Kemenkes Ungkap Fakta Mengejutkan soal Nyamuk Wolbachia & Kasus Covid-19
Adapun intervensi pada vektor misalnya menggunakan zat kimia seperti abate untuk larvasida, dan fogging atau obat semprot sebagai insektisida.
“Intervensi vektor yang ketiga yaitu dengan teknologi nyamuk ber-Wolbachia karena telah terbukti bahwa penyebaran nyamuk A. aegypti ber-Wolbachia memberikan dampak positif bagi penurunan kasus dengue,” terang Imran.
Dia menjelaskan pilot project nyamuk ber-Wolbachia dilakukan di Yogyakarta. Hal ini ditempuh sebelum melakukan penelitian tersebut dalam skala besar.
"Kami melakukan pengkajian selama enam bulan yang melibatkan 20 ahli dari berbagai bidang termasuk di antaranya bidang virologi, mikrobiologi, ahli serangga, ahli biodiversitas, dokter anak, psikologi, hingga ilmu sosial,” jelas Direktur Pusat Kedokteran Tropis Fakultas Kedokteran, Kesehatan Masyarakat & Keperawatan UGM dr. Riris Andono Ahmad, MD., MPH, Ph.D.
Berdasarkan literature review dan kajian lain, disimpulkan bahwa kemungkinan risiko yang bisa terjadi adalah paling rendah, yang biasa ditemukan sehari-hari dan bisa diabaikan, apalagi nyamuk ber-Wolbachia bukanlah rekayasa genetika.

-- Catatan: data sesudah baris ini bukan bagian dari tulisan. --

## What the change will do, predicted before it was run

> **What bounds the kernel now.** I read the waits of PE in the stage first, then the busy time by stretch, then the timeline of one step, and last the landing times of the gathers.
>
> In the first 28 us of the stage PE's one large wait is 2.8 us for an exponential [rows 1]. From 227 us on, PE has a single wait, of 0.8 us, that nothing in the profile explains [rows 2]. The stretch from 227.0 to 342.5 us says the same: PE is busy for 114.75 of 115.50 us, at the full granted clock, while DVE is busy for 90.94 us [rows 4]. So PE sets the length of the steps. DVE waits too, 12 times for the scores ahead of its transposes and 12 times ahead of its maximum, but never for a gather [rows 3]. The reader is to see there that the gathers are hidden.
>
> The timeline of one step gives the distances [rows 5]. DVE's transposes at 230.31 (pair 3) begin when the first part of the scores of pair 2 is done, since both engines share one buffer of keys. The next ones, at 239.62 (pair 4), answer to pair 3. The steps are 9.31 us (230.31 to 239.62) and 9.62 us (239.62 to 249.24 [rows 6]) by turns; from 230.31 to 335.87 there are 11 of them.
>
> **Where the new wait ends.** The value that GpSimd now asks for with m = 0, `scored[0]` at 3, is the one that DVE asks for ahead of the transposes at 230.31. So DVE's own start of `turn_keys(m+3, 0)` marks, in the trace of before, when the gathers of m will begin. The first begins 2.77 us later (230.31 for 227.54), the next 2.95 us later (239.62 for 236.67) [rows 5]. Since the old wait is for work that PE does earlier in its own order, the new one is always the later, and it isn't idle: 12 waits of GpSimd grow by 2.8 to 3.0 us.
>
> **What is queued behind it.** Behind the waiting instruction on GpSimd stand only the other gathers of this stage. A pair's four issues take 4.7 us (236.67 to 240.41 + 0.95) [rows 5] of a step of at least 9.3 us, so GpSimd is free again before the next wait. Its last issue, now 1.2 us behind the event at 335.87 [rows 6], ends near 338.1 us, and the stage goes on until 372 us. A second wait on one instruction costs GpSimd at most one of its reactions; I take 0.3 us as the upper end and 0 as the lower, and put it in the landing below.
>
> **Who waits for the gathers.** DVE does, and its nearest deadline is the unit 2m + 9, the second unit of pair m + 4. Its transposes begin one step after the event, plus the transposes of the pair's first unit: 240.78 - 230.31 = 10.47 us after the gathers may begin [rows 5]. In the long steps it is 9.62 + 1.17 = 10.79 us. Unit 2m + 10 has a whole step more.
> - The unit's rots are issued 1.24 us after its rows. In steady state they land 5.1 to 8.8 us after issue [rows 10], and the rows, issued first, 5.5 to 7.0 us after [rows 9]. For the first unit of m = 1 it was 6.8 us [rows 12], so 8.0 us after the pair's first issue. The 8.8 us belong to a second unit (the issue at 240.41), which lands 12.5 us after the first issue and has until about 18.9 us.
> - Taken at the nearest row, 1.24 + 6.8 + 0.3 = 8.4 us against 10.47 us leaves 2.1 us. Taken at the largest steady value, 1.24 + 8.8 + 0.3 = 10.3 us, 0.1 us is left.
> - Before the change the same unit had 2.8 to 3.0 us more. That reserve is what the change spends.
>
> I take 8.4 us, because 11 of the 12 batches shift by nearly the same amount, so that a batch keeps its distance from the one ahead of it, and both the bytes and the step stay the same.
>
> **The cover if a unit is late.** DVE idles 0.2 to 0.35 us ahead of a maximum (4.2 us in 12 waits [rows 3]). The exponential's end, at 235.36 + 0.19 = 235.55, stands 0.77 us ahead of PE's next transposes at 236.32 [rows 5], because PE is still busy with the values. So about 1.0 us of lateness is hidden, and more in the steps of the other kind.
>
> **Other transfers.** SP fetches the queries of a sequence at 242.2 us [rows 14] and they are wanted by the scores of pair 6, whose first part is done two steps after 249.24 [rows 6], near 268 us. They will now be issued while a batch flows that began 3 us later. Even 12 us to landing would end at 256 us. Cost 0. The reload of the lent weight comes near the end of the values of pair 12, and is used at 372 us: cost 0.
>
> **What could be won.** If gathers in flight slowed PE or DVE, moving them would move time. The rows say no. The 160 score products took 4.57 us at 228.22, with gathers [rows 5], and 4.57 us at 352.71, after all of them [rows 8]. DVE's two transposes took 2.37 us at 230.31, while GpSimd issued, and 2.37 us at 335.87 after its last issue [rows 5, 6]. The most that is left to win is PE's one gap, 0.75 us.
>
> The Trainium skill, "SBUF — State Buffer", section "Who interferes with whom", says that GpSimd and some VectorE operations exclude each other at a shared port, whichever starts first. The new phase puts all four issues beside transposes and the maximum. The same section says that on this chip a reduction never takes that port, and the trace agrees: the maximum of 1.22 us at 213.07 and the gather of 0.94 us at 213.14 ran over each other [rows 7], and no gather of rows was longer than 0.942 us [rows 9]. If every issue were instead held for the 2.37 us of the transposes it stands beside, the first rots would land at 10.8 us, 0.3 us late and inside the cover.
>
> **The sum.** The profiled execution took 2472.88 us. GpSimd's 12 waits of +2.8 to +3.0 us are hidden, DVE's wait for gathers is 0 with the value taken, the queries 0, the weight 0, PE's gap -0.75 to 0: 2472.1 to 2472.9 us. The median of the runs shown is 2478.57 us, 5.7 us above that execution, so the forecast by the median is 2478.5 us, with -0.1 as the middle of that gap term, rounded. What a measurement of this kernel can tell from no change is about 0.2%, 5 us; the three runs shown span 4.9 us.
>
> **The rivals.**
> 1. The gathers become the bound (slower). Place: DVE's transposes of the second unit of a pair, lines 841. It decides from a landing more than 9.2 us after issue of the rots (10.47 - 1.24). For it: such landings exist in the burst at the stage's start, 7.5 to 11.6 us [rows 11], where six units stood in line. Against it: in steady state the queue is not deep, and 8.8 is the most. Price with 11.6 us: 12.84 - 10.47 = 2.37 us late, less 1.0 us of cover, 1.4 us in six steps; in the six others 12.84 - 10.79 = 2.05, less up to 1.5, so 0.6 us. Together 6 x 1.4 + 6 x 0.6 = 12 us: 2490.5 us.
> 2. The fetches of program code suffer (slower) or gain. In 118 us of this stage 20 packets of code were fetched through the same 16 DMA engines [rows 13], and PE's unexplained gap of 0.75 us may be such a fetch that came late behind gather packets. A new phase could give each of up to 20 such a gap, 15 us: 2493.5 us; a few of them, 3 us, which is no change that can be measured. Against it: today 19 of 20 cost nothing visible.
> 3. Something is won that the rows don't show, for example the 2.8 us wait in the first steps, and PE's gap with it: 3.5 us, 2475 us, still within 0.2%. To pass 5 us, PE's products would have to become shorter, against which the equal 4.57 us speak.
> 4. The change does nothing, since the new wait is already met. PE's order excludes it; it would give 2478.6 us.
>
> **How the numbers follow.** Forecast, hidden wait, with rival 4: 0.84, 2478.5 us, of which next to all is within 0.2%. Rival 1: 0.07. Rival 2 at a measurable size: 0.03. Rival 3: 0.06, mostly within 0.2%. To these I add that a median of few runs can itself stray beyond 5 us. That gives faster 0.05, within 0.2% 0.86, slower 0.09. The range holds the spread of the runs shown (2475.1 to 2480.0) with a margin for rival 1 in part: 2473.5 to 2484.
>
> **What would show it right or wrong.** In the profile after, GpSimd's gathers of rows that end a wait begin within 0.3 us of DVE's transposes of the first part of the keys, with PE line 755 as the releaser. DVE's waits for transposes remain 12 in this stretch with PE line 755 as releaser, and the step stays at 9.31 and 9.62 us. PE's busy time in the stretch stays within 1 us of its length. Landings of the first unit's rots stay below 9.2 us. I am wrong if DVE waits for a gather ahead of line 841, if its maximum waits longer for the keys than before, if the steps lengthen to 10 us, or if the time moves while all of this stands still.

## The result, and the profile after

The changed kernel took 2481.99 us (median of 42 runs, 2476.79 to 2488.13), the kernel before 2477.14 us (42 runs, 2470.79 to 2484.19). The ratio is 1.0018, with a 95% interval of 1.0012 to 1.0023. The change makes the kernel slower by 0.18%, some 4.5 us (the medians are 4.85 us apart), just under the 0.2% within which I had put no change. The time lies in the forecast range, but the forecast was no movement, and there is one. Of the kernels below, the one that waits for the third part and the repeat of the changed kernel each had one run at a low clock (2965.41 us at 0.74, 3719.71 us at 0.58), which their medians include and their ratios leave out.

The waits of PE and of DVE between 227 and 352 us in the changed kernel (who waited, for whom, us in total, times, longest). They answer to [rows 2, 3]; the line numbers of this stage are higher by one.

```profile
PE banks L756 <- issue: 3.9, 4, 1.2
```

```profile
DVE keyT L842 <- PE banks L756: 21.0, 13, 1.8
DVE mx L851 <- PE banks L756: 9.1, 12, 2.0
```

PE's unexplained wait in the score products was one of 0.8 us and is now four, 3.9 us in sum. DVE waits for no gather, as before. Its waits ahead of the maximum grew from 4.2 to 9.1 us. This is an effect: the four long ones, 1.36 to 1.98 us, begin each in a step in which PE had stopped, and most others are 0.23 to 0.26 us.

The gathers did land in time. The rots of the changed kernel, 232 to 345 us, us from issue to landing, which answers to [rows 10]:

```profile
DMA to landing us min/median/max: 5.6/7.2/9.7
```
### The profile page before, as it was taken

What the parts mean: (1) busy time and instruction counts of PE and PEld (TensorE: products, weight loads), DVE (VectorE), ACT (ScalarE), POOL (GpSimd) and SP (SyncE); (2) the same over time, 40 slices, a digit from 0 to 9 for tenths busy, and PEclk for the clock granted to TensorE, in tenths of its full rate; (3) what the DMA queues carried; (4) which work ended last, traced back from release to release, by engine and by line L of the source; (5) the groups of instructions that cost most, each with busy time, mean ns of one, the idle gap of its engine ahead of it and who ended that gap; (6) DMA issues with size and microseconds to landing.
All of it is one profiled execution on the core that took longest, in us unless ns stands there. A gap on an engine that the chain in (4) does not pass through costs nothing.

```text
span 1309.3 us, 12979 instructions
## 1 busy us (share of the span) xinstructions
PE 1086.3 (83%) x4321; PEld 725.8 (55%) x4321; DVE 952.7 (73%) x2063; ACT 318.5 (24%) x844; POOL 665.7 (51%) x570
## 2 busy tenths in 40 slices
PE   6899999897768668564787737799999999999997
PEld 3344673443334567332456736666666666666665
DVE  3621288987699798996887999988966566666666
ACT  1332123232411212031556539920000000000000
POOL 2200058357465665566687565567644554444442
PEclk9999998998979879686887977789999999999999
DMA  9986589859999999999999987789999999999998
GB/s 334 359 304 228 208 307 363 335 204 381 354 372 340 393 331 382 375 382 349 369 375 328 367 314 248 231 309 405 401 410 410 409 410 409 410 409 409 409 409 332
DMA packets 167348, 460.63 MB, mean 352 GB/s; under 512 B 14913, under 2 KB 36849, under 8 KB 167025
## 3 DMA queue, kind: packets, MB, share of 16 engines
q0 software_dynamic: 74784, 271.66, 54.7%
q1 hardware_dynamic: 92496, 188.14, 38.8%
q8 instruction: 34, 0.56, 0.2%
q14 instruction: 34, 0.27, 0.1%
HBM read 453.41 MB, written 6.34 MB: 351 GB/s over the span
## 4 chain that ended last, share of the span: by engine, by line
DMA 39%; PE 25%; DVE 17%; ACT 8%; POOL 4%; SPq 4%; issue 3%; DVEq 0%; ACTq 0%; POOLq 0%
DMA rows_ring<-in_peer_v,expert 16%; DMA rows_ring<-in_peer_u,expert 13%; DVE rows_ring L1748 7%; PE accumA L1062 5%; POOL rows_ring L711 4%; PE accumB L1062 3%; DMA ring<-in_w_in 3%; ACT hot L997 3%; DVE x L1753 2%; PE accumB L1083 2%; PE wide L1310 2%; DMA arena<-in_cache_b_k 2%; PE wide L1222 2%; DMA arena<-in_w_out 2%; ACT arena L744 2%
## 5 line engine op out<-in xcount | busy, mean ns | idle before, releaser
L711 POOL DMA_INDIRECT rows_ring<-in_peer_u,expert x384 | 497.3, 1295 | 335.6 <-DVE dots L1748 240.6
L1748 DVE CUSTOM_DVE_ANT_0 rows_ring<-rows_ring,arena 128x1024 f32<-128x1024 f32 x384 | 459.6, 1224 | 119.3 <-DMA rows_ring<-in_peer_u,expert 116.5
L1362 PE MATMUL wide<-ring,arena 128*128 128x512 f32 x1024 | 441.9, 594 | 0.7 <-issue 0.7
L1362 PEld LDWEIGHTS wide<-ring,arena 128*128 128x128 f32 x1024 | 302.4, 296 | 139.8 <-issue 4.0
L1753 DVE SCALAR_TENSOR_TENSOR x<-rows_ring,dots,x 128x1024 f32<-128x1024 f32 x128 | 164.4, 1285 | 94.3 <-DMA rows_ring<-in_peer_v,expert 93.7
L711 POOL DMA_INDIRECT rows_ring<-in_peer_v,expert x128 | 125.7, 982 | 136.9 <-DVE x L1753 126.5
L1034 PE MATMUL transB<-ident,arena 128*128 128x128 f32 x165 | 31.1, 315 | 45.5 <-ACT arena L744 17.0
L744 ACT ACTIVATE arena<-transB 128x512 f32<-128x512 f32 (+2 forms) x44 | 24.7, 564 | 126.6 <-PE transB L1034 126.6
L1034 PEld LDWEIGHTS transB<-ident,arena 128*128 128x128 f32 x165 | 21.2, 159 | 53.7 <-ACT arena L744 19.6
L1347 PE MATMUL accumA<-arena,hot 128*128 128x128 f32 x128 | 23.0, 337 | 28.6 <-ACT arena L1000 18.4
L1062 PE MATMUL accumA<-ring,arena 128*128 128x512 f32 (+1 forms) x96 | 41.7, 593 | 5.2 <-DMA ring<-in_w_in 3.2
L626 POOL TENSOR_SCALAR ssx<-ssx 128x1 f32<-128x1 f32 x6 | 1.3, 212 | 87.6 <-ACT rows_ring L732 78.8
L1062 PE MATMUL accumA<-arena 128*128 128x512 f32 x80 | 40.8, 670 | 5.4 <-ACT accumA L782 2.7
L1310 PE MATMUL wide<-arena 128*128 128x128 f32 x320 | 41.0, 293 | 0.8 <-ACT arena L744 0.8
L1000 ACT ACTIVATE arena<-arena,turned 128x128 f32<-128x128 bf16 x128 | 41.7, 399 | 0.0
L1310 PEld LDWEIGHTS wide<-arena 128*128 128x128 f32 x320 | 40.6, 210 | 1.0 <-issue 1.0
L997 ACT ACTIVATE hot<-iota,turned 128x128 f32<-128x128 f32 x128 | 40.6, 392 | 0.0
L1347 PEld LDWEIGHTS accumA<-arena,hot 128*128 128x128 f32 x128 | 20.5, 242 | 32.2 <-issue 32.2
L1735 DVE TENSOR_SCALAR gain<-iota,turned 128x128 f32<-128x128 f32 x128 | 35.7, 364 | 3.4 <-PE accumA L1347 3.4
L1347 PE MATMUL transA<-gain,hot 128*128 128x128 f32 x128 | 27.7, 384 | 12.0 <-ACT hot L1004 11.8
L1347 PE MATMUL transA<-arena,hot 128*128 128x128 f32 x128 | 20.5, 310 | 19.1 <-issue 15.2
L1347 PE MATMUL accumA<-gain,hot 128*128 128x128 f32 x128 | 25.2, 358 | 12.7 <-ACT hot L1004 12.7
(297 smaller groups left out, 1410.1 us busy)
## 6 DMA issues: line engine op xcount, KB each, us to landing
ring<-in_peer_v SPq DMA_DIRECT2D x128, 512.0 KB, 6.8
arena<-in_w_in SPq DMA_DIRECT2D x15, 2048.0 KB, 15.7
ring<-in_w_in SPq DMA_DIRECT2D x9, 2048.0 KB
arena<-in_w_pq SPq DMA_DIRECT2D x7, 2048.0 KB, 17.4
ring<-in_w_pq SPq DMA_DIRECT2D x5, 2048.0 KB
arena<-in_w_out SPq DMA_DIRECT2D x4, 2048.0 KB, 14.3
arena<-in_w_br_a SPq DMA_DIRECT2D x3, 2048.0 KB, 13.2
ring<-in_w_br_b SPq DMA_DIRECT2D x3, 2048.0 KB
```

“Untuk menyangkal hal ini, bisa merujuk dari berbagai website resmi. Misalnya CDC, mereka secara tegas menyatakan bahwa nyamuk ini bukanlah nyamuk rekayasa genetika. EPA juga menjelaskan dengan tegas bahwa pada nyamuk, ada dua macam teknologi: nyamuk yang diinfeksi dan genetic-modified mosquito,” jelas Doni, sapaan akrabnya.
Wolbachia adalah bakteri alami yang biasa hidup dalam tubuh serangga, tidak mengubah karakter nyamuk dan juga tidak merusak lingkungan. Tidak terbukti bahwa pelepasan nyamuk ber-Wolbachia meningkatkan populasi nyamuk cullex.
Sebaliknya, pelepasan nyamuk ber-Wolbachia di Yogyakarta terbukti menurunkan insiden dengue 77% dan menurunkan kejadian rawat inap di RS hingga 86%. Rerata angka dengue nasional pun menurun drastis dibandingkan 30 tahun lalu.